Exercise instructions ▸ Return each line of the entries that mentions the word "bitcast".

Exercise data ▸
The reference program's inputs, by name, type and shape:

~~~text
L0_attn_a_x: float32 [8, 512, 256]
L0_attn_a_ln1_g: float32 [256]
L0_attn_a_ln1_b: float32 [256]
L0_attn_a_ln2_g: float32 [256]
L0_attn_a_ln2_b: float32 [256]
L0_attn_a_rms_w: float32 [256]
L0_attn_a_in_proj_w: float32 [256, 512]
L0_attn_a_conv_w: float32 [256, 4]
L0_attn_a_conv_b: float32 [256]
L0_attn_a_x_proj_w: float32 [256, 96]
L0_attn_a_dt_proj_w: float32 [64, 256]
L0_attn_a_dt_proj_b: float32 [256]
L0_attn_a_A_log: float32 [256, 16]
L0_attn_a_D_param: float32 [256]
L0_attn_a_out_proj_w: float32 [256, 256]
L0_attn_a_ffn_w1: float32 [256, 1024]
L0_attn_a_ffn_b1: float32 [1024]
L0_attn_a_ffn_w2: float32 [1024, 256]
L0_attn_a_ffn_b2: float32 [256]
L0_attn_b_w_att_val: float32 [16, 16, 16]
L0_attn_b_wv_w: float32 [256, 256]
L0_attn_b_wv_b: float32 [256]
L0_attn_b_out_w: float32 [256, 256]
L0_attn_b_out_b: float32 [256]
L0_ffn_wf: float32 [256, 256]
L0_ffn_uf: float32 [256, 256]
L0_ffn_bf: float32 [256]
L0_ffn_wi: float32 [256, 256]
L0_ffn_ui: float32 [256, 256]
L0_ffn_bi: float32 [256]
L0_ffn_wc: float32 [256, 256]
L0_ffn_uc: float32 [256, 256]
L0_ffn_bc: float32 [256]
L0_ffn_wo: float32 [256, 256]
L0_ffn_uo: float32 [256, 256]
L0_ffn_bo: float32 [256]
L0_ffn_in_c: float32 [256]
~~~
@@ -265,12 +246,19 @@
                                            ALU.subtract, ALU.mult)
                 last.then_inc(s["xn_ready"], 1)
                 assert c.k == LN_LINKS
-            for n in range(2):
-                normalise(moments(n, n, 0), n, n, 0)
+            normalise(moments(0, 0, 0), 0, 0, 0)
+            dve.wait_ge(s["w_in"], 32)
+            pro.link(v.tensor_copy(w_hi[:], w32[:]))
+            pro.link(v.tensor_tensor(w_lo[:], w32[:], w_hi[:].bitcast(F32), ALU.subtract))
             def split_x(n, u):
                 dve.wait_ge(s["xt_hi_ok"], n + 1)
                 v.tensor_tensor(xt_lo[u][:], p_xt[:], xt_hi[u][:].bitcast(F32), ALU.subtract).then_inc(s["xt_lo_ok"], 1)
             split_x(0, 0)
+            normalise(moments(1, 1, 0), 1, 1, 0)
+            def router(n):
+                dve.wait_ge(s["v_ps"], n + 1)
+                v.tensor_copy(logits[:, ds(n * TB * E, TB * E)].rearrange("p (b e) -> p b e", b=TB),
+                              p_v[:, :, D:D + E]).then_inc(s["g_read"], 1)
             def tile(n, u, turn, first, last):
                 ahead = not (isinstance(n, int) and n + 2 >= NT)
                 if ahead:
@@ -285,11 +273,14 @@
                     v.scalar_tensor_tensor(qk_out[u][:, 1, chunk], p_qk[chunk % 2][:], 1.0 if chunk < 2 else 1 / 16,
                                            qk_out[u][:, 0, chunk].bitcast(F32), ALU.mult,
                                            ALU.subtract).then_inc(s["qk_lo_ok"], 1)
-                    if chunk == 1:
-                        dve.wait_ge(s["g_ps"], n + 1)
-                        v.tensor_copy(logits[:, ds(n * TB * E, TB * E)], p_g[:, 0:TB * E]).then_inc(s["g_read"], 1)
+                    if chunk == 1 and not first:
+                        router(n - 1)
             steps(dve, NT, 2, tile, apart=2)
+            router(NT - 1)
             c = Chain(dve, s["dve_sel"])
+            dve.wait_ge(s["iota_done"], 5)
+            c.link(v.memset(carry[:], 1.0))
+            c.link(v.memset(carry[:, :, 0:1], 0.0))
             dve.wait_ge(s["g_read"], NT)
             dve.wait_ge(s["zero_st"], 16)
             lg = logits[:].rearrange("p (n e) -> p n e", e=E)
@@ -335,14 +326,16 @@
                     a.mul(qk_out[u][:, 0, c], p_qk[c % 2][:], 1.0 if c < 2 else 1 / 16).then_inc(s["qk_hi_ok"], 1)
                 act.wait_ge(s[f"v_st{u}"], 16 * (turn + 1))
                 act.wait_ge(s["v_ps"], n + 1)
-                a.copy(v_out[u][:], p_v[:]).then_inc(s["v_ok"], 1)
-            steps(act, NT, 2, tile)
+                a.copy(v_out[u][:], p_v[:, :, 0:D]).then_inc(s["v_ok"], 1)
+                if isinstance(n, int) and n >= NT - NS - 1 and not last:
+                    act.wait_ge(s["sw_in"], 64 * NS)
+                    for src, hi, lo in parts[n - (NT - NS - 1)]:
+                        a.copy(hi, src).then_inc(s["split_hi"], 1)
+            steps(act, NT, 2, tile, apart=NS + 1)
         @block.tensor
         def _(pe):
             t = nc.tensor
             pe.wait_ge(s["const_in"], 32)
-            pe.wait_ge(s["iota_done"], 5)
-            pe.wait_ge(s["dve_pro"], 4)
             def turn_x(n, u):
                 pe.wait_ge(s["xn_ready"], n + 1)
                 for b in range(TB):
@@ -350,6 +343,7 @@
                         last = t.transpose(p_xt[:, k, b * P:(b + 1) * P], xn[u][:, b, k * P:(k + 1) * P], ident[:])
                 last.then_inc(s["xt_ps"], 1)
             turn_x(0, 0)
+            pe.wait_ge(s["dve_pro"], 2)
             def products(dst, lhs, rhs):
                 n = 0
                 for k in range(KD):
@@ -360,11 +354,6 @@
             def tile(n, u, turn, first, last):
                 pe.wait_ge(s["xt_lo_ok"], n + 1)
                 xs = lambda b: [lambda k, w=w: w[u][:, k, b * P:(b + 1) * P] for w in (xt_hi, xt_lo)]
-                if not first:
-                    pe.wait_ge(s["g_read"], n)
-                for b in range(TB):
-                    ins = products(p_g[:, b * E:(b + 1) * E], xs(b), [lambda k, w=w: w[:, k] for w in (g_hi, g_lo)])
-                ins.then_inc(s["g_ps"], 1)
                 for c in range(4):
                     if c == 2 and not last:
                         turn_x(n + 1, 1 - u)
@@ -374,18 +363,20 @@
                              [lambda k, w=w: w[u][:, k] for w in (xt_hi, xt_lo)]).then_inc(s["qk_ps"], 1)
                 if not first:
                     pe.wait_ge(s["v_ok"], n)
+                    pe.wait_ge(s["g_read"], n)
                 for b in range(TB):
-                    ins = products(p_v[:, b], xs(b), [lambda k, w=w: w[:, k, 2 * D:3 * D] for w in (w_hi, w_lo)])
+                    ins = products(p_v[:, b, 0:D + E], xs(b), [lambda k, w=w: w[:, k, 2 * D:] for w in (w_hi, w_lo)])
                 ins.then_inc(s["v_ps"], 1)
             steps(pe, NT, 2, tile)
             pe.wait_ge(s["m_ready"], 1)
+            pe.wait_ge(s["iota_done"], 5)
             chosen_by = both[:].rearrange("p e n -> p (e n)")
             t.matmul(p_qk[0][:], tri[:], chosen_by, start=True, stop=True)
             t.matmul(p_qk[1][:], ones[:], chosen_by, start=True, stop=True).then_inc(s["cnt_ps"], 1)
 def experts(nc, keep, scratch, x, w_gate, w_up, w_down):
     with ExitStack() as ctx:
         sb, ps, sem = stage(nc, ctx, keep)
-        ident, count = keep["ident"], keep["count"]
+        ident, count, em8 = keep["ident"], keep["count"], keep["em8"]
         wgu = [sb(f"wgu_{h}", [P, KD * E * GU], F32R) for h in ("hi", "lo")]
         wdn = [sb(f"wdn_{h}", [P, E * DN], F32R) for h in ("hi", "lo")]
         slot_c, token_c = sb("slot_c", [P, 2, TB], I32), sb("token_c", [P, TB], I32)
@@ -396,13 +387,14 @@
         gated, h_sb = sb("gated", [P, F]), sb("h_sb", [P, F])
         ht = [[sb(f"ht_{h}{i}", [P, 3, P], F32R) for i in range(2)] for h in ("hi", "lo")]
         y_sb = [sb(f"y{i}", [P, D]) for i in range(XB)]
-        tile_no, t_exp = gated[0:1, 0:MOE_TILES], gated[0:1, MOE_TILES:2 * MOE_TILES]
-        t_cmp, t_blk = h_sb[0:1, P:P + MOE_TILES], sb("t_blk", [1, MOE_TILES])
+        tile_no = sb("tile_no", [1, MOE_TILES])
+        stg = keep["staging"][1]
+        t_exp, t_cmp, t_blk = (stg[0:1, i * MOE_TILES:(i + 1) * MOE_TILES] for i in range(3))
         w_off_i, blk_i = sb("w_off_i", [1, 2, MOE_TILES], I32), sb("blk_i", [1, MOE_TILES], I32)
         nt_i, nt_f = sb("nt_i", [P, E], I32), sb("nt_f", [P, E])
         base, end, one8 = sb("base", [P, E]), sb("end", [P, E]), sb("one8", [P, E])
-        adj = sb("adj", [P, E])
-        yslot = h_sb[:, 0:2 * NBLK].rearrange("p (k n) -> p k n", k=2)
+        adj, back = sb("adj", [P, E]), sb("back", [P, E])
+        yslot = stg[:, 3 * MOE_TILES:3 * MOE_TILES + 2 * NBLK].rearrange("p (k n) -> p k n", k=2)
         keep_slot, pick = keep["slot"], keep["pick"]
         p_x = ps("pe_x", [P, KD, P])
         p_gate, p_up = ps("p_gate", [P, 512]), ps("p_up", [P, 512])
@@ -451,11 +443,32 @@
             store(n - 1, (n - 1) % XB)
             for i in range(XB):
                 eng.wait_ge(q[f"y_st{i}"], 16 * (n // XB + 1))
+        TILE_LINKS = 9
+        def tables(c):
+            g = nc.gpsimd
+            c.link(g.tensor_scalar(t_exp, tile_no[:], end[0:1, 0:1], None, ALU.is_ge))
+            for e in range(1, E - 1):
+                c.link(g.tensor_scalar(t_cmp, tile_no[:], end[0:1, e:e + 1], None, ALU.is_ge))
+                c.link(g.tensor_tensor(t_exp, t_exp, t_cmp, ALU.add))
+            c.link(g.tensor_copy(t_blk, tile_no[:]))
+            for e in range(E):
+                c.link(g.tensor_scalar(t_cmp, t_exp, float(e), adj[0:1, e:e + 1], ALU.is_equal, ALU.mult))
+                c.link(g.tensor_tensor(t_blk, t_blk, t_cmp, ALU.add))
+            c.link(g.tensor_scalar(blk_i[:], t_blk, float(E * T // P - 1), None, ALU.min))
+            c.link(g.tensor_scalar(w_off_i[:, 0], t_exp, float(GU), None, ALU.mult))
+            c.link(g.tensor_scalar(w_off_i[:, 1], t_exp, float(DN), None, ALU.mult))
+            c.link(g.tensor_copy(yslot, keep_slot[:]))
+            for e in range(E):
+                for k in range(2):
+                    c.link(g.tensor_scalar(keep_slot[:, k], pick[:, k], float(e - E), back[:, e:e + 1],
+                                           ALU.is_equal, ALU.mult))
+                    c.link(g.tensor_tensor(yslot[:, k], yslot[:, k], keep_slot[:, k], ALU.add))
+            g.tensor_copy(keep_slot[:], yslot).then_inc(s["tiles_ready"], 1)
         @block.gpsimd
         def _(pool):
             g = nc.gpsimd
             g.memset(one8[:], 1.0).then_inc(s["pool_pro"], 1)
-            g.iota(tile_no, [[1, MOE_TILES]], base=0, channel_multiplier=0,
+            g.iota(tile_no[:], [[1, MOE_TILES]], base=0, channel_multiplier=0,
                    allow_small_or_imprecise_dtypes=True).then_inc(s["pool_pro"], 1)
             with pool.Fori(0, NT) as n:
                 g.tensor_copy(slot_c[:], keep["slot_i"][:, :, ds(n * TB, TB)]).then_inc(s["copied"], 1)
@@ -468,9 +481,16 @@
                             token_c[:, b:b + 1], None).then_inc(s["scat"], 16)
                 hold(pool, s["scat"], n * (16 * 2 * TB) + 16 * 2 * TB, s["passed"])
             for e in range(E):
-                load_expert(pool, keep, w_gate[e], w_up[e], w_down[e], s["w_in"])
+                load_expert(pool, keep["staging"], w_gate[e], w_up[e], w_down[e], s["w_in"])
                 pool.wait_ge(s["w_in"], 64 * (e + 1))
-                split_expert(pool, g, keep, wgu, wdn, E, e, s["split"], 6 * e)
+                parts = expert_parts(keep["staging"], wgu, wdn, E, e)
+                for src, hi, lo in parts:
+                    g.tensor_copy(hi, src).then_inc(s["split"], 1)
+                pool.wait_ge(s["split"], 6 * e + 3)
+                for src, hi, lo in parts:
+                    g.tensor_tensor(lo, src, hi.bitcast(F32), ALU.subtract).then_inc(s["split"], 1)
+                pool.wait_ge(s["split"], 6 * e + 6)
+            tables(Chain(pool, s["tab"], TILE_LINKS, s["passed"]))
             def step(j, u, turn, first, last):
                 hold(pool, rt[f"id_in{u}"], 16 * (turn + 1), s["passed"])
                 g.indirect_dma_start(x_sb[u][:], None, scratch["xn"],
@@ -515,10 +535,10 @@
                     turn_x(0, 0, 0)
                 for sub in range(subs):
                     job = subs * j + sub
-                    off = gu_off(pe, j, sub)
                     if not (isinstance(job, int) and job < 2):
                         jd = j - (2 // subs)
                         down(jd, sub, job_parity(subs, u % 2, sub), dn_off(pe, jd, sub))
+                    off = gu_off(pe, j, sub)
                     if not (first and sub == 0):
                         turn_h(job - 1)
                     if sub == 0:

Task result ▸
+            pro.link(v.tensor_tensor(w_lo[:], w32[:], w_hi[:].bitcast(F32), ALU.subtract))
                 v.tensor_tensor(xt_lo[u][:], p_xt[:], xt_hi[u][:].bitcast(F32), ALU.subtract).then_inc(s["xt_lo_ok"], 1)
                                            qk_out[u][:, 0, chunk].bitcast(F32), ALU.mult,
+                    g.tensor_tensor(lo, src, hi.bitcast(F32), ALU.subtract).then_inc(s["split"], 1)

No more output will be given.